L'article 83 de la loi du 30 octobre 2018 pour l'équilibre des relations commerciales dans le secteur agricole et alimentaire et une alimentation saine, durable et accessible à tous (dite loi EGALIM) subordonne, à partir du 1er janvier 2020, l'utilisation des produits phytopharmaceutiques à proximité des zones d'habitation à des mesures de protection des personnes habitant ces lieux. De plus, dans une décision du 26 juin 2019, le Conseil d'État a partiellement annulé l'arrêté du 4 mai 2017 qui encadre l'utilisation des produits phytopharmaceutiques, pour absence de dispositions relatives à la protection des riverains. Le Conseil d'État a enjoint le Gouvernement de prendre les mesures nécessaires dans un délai de six mois. Le dispositif envisagé s'appuie sur la concertation afin de s'assurer que les mesures applicables sont les plus adaptées au contexte local.
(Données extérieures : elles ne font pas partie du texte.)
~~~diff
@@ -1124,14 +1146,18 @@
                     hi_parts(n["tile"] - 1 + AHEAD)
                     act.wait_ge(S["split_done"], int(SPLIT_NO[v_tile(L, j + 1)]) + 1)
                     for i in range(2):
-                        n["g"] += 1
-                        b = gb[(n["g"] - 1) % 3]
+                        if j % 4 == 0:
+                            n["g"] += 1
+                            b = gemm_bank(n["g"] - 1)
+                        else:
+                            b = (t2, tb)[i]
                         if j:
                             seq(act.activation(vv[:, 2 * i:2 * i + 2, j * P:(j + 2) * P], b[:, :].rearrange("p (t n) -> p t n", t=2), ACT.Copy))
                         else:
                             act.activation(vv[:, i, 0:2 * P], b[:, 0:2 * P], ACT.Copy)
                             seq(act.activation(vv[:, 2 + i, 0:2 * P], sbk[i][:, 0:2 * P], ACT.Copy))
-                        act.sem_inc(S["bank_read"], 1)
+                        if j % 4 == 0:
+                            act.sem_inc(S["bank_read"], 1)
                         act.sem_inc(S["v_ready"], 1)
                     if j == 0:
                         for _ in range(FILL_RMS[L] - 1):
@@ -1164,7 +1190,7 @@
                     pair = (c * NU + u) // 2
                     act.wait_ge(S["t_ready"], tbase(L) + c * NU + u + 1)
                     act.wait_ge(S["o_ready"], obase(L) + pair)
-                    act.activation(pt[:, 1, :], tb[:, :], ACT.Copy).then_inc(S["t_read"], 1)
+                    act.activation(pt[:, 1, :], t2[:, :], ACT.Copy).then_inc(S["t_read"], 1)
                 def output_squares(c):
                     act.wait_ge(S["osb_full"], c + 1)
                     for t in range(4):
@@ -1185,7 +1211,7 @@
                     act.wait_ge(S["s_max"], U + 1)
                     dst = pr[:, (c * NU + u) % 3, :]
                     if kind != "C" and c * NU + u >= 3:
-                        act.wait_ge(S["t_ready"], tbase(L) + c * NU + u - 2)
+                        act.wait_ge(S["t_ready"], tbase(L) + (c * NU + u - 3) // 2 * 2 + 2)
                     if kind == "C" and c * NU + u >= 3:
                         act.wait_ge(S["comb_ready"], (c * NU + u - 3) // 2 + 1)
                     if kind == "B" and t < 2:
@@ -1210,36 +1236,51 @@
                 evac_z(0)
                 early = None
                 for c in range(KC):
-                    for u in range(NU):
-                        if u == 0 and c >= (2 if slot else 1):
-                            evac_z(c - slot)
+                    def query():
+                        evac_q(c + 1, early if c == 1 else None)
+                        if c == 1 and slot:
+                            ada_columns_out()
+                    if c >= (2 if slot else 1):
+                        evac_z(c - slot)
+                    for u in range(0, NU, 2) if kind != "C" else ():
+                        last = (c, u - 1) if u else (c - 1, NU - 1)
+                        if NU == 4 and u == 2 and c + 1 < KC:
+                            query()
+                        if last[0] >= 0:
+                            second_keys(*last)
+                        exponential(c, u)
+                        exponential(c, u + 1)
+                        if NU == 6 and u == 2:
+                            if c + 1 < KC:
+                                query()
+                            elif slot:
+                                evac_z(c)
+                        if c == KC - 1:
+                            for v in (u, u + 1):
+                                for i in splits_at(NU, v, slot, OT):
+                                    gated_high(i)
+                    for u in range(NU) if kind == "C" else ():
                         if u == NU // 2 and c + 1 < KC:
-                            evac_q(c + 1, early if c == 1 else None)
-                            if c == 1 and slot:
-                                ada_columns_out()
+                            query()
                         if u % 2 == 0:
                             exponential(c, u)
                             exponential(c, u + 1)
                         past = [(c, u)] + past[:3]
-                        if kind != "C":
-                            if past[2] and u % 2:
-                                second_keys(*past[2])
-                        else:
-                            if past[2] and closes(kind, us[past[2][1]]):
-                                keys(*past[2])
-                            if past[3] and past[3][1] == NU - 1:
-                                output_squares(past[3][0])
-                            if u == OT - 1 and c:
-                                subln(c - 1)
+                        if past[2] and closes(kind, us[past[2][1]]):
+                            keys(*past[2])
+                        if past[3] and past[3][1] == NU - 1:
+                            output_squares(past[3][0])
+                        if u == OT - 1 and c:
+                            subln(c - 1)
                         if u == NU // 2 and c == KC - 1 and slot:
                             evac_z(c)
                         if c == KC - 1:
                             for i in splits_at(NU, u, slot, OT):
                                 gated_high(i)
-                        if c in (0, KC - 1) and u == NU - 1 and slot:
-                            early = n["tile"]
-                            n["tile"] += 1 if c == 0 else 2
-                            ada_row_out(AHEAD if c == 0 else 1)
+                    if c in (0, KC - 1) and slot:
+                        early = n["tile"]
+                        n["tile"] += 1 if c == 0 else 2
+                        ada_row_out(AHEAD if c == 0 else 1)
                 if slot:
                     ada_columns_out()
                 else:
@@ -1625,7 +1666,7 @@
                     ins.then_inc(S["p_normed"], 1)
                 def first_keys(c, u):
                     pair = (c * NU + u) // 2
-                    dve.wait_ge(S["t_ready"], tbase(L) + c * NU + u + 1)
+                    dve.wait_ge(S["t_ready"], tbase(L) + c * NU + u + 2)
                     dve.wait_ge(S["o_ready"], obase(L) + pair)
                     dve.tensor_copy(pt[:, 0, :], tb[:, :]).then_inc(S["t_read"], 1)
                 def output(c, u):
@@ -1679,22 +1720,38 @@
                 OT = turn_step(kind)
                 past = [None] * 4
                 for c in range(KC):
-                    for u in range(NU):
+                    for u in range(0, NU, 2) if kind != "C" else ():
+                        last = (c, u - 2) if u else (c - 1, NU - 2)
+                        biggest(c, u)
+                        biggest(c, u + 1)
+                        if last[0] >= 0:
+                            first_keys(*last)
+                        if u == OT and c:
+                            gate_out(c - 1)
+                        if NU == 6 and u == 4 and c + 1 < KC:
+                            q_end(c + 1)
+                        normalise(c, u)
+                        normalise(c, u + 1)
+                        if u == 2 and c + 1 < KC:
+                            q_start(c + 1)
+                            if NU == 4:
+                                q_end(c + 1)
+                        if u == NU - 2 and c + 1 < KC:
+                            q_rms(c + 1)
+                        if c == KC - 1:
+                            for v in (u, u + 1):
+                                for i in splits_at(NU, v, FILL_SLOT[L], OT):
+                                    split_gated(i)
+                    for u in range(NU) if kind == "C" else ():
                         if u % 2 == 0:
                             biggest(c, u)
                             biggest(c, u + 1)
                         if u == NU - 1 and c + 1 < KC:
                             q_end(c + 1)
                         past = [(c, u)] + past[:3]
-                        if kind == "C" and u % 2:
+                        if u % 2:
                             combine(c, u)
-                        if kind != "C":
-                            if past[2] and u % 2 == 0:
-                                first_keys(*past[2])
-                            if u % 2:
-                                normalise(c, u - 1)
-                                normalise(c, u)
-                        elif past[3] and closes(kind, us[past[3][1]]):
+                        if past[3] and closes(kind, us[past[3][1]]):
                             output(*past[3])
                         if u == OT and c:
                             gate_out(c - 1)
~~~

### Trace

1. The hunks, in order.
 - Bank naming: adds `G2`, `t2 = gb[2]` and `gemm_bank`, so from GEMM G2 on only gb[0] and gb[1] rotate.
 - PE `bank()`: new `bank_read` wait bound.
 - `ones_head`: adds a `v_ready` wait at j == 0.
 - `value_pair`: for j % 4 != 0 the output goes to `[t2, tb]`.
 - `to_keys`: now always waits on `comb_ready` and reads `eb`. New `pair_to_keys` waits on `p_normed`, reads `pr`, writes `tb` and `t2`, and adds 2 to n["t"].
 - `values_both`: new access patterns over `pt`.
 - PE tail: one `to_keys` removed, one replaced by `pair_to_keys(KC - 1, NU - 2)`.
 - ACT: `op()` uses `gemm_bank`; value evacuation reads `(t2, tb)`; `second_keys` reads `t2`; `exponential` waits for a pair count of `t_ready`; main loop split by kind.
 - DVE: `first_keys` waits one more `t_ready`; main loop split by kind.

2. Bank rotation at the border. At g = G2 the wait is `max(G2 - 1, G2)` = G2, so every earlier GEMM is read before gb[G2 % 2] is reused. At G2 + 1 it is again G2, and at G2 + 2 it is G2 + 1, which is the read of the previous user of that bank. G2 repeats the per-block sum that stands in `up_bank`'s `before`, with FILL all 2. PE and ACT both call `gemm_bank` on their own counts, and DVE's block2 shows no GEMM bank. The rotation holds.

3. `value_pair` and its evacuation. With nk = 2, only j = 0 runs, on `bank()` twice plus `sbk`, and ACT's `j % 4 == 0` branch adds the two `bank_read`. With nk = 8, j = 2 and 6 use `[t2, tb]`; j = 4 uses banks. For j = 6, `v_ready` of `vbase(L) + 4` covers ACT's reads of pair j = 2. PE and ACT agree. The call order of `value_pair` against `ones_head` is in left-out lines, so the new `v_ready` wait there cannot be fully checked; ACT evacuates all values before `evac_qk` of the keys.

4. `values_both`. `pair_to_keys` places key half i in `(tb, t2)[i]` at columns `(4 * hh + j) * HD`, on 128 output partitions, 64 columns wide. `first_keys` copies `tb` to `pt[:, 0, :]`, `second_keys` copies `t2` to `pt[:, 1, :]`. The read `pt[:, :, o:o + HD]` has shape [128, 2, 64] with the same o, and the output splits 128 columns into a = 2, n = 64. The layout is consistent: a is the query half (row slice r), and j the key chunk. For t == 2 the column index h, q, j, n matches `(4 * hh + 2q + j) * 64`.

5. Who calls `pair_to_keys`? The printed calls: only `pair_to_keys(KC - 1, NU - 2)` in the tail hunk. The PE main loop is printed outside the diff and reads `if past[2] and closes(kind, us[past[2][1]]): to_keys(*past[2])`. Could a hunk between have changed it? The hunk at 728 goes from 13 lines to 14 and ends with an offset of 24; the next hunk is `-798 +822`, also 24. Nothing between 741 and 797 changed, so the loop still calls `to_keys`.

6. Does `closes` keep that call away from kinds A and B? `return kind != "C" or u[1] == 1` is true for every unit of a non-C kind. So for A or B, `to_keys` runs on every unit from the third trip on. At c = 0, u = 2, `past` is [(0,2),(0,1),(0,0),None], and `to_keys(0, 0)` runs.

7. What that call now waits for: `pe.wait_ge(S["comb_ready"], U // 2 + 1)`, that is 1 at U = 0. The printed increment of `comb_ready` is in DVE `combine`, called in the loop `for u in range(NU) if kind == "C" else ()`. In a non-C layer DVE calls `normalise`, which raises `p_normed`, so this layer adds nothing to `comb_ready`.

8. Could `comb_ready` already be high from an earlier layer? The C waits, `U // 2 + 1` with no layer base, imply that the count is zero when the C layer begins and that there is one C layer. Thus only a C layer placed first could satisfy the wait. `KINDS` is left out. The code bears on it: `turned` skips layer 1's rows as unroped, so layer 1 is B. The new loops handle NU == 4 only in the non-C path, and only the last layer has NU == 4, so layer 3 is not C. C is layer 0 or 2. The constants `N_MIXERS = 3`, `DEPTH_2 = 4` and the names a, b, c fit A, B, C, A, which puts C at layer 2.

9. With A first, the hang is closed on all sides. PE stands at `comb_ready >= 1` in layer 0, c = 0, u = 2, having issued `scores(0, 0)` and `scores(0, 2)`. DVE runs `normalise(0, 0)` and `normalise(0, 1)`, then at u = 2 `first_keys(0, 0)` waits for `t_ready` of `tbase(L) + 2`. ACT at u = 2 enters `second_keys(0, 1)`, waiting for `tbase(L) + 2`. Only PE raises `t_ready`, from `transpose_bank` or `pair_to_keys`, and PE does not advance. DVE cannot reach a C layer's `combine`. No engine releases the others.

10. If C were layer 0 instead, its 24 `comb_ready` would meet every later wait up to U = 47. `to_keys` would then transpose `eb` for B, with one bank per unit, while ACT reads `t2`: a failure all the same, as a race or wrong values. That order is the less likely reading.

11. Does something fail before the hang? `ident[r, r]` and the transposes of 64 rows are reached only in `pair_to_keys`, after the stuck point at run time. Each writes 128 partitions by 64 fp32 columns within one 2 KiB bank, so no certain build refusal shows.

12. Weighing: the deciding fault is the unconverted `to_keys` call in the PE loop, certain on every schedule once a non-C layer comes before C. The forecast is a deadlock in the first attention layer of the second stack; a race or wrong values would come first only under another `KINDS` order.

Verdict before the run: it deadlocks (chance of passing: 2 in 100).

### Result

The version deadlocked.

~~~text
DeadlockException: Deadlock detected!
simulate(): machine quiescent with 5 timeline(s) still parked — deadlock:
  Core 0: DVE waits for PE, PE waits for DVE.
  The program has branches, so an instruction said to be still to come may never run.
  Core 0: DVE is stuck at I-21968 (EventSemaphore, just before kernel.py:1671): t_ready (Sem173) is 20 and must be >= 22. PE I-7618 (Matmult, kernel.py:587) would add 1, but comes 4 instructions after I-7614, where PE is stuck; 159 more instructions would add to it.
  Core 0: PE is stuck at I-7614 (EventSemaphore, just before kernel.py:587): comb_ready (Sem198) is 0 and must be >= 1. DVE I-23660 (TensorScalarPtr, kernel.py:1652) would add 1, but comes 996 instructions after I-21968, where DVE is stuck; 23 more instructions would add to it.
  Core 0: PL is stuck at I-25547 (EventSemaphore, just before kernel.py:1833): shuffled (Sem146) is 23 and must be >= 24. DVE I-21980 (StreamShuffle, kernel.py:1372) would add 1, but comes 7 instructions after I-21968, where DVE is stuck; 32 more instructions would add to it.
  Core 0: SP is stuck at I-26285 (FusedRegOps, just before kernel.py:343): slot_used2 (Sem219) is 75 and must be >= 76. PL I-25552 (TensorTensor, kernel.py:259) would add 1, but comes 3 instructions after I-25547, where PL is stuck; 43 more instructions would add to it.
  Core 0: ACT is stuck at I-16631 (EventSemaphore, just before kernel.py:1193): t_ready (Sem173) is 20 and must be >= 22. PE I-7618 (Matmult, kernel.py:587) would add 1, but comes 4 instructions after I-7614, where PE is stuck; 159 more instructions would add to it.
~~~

Selon la loi, ces mesures doivent être formalisées dans des chartes d'engagements faisant l'objet de consultations lors de leur élaboration, avec les riverains ou leurs représentants notamment. Le 9 septembre dernier, le Gouvernement a soumis à la consultation publique, pour une durée de trois semaines, deux projets de textes réglementaires précisant les modalités d'application de la loi. Un décret encadre la procédure d'élaboration des chartes ainsi que leur contenu, tandis que l'arrêté établit des distances de sécurité à respecter entre les zones d'épandage et les zones d'habitation. Les distances sont différentes selon que la culture traitée est dite « haute » (viticulture et arboriculture notamment) ou « basse » (céréales et légumes par exemple). Elles ont été établies sur la base des recommandations de l'agence nationale de sécurité sanitaire de l'alimentation, de l'environnement et du travail (Anses) dans son avis du 14 juin 2019. Selon ces projets, les distances de sécurité peuvent, lorsque les produits phytopharmaceutiques appliqués ne sont pas les plus préoccupants et lorsque le matériel de pulvérisation utilisé présente une efficacité reconnue pour diminuer la dérive, être réduites dans le cadre des chartes d'engagement, selon les modalités précisées par l'arrêté.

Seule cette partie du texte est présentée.